### Task
Which lines in the records below contain the word "cols"? Copy each one.

### Material for this task
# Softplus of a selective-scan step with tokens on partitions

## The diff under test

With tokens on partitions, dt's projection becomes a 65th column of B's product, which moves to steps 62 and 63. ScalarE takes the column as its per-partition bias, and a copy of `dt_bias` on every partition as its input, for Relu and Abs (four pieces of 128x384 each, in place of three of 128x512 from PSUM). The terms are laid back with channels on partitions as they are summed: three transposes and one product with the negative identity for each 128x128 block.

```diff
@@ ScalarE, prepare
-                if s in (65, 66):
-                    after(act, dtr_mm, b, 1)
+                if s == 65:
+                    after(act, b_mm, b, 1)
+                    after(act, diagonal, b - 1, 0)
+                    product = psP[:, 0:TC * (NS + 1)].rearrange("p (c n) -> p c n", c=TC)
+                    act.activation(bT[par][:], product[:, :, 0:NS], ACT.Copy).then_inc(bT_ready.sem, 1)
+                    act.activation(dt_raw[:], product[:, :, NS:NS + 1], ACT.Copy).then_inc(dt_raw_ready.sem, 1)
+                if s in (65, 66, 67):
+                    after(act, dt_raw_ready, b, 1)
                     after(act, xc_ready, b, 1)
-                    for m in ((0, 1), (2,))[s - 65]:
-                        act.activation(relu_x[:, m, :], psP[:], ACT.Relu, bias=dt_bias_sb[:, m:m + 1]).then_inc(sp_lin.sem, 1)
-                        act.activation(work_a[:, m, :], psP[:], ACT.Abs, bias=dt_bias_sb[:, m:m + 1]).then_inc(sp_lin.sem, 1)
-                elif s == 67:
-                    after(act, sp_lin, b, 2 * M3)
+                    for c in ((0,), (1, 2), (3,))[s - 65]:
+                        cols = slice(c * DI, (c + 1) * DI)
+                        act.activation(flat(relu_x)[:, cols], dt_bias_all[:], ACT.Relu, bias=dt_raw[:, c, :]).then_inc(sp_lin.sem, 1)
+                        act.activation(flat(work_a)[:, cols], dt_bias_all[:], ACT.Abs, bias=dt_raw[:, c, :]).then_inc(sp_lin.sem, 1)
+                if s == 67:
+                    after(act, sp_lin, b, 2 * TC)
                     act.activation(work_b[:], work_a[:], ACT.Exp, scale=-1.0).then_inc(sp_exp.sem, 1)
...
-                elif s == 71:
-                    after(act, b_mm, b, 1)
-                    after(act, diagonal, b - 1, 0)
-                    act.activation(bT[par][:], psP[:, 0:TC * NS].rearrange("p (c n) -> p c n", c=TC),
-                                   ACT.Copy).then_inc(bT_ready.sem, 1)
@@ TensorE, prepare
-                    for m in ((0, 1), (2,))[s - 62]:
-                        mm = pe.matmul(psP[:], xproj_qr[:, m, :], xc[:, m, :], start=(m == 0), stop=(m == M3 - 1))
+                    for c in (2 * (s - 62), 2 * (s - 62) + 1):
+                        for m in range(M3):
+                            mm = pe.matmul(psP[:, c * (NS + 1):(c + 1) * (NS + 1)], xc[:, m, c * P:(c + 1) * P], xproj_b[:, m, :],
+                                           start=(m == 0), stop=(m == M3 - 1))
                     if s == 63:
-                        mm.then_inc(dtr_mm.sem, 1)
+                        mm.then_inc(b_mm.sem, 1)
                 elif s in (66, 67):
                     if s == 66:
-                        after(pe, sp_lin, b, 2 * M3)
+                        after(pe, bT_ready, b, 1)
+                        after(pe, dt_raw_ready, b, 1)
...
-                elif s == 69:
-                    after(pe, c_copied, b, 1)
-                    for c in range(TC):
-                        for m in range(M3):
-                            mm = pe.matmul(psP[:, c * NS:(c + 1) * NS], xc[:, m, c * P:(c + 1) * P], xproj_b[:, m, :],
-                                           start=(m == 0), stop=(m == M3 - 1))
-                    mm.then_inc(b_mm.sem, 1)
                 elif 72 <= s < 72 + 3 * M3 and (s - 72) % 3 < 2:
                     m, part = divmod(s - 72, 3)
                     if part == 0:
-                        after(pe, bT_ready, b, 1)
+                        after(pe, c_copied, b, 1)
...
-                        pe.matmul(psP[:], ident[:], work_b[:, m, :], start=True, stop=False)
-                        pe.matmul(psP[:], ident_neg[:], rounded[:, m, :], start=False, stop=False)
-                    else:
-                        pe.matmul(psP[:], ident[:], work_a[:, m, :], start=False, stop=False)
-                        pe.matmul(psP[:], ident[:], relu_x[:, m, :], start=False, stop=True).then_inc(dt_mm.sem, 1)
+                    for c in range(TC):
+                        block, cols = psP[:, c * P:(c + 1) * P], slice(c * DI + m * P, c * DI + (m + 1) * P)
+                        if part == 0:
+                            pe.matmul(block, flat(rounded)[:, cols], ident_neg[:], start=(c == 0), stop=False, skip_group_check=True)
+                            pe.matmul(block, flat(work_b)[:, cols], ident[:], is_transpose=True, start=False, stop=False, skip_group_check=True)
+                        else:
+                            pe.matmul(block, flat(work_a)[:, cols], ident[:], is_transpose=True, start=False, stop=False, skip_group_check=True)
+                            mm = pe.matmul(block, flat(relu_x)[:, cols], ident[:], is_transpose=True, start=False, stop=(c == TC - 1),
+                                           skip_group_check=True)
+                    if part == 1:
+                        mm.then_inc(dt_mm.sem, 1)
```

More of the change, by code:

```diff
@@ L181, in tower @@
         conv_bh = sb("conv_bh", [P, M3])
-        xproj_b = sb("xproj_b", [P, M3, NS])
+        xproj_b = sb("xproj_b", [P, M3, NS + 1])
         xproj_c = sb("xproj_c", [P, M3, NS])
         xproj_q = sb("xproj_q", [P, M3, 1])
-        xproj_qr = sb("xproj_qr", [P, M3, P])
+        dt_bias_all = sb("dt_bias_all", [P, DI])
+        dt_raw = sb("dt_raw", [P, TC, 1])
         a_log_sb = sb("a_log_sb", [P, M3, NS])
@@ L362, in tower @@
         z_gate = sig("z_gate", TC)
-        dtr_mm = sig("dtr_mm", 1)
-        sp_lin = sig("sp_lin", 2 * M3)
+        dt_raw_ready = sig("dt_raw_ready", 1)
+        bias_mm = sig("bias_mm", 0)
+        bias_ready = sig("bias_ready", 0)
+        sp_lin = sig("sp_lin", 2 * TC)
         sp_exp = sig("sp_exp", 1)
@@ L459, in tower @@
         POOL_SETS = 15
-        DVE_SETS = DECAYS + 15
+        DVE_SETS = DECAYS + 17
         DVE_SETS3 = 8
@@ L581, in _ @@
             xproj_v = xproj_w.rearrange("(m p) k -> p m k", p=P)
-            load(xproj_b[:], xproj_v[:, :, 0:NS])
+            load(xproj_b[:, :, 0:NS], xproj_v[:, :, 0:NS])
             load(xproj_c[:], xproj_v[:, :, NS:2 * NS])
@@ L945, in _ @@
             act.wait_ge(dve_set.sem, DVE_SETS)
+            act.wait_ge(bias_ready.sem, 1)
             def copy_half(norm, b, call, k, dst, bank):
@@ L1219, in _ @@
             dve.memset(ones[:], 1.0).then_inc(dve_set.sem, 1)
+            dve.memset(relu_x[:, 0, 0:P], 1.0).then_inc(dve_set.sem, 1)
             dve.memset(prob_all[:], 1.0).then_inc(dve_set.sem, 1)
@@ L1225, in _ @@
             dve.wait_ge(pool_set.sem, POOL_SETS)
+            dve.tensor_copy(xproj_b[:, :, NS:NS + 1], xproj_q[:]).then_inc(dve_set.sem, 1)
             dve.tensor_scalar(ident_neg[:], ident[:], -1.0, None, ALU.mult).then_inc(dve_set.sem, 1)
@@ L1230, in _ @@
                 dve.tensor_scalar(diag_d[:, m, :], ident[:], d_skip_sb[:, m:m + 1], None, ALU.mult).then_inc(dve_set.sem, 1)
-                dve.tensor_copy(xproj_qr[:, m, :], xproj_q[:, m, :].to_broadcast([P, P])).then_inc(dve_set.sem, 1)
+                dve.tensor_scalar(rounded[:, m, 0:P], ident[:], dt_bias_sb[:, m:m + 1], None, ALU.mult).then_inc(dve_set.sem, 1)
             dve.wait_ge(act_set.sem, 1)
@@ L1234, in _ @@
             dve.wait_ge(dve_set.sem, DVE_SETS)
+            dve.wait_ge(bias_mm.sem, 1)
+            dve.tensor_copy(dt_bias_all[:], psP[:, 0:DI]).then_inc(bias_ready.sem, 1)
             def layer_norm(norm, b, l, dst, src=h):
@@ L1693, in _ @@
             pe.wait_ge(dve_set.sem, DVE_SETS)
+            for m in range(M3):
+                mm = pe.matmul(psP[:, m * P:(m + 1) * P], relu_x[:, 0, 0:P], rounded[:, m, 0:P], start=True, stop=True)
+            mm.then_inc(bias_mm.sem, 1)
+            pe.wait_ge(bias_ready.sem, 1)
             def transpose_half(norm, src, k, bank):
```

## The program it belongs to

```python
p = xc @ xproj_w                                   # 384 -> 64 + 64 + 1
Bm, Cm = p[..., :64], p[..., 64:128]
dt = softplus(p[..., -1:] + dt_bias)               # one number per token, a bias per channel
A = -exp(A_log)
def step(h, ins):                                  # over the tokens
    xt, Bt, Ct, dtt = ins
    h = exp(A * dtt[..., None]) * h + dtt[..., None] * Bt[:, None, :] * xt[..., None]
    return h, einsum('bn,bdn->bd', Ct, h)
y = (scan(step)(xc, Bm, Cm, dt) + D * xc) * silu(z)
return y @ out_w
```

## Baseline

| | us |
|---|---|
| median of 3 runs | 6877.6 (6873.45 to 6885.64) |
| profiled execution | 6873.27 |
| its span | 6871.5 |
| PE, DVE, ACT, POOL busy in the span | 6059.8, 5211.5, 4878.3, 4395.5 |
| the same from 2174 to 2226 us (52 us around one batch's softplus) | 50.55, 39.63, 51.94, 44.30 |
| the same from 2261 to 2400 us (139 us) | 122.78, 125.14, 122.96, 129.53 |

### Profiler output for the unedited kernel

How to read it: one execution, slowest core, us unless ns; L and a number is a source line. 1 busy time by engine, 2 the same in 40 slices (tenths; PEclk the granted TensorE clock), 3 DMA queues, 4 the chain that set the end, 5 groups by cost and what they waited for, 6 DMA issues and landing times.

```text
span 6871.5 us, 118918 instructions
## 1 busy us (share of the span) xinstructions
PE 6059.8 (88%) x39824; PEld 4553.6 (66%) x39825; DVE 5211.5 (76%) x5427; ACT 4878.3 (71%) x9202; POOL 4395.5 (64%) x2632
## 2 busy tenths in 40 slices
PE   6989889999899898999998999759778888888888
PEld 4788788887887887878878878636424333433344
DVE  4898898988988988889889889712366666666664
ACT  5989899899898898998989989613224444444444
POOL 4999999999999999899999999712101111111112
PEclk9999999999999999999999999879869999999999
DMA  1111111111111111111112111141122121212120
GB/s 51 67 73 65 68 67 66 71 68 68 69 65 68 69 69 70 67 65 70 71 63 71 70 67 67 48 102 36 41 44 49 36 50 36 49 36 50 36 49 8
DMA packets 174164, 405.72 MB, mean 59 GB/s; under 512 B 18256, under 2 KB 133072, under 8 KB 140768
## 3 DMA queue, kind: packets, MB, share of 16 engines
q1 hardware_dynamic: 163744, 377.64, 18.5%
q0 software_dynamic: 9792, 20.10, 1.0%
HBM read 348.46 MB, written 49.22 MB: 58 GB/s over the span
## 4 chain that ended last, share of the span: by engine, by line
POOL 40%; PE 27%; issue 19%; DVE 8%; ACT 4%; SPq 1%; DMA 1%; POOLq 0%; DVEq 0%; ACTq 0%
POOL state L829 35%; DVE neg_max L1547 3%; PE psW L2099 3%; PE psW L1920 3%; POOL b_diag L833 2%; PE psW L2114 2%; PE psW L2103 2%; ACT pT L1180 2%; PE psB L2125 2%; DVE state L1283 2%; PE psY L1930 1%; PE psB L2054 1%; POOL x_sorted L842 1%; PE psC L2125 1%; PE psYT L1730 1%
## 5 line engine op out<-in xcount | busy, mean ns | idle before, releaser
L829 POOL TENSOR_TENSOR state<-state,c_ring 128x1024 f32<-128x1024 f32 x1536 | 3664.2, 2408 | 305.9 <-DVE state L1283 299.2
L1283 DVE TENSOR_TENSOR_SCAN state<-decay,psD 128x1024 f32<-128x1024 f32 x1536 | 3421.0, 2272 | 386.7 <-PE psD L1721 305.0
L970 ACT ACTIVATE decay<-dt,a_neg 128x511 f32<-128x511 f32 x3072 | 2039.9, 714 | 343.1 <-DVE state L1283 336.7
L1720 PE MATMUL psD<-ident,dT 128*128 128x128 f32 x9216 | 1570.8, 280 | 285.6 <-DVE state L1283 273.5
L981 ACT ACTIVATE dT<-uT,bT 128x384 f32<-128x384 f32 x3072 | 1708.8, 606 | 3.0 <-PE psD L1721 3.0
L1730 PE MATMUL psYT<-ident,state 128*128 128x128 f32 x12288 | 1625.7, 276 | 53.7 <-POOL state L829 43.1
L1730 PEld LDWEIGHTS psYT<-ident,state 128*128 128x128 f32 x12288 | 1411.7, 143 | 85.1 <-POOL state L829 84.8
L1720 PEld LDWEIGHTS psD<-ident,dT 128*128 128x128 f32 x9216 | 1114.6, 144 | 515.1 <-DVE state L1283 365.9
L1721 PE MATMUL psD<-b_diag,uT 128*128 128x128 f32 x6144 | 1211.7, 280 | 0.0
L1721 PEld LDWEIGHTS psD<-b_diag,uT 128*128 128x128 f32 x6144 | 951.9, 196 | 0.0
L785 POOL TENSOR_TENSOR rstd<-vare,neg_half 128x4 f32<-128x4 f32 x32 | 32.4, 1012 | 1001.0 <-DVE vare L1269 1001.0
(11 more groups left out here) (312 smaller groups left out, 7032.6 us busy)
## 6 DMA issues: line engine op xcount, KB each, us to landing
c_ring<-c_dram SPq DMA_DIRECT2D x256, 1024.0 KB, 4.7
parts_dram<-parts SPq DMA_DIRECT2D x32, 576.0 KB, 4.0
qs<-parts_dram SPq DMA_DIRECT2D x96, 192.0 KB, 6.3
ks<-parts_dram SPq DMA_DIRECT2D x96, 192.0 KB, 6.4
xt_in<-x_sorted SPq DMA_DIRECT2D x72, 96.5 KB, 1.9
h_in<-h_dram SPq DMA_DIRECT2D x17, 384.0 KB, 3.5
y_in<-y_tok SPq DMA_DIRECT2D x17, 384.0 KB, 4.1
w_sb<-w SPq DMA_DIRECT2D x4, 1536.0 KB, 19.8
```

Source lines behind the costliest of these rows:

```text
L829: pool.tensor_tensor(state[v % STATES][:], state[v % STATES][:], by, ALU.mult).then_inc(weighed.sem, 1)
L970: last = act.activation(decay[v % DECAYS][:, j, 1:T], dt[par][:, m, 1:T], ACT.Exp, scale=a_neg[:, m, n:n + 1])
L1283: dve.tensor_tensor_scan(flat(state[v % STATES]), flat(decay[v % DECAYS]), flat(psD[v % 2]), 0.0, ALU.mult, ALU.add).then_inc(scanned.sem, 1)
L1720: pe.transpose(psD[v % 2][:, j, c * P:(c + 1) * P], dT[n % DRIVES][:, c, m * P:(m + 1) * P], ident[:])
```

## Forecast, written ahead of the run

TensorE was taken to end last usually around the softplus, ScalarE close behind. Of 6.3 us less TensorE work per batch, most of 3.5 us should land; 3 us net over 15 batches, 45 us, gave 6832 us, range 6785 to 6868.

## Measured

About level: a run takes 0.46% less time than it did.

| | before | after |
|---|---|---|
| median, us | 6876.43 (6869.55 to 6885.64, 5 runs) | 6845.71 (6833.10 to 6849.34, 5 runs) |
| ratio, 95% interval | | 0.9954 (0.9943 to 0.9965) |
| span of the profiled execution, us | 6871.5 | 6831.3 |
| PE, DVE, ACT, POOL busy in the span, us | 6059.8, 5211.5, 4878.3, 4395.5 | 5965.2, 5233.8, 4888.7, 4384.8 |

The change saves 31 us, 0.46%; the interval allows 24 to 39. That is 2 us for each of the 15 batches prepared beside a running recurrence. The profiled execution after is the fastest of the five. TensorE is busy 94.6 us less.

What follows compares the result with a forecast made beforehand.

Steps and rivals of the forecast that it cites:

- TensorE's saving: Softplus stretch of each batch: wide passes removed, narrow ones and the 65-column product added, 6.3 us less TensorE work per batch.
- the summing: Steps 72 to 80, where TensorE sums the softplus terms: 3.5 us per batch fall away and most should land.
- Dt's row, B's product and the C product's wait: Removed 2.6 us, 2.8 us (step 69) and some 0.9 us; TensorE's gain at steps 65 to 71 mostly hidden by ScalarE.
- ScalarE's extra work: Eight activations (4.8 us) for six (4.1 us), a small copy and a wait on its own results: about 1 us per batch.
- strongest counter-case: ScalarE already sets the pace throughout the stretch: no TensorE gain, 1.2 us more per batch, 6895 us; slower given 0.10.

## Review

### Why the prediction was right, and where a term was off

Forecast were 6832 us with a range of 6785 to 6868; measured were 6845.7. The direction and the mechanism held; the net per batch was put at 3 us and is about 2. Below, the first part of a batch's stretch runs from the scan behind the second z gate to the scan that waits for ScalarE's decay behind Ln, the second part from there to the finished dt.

### Response for this exercise
+                        cols = slice(c * DI, (c + 1) * DI)
+                        act.activation(flat(relu_x)[:, cols], dt_bias_all[:], ACT.Relu, bias=dt_raw[:, c, :]).then_inc(sp_lin.sem, 1)
+                        act.activation(flat(work_a)[:, cols], dt_bias_all[:], ACT.Abs, bias=dt_raw[:, c, :]).then_inc(sp_lin.sem, 1)
+                        block, cols = psP[:, c * P:(c + 1) * P], slice(c * DI + m * P, c * DI + (m + 1) * P)
+                            pe.matmul(block, flat(rounded)[:, cols], ident_neg[:], start=(c == 0), stop=False, skip_group_check=True)
+                            pe.matmul(block, flat(work_b)[:, cols], ident[:], is_transpose=True, start=False, stop=False, skip_group_check=True)
+                            pe.matmul(block, flat(work_a)[:, cols], ident[:], is_transpose=True, start=False, stop=False, skip_group_check=True)
+                            mm = pe.matmul(block, flat(relu_x)[:, cols], ident[:], is_transpose=True, start=False, stop=(c == TC - 1),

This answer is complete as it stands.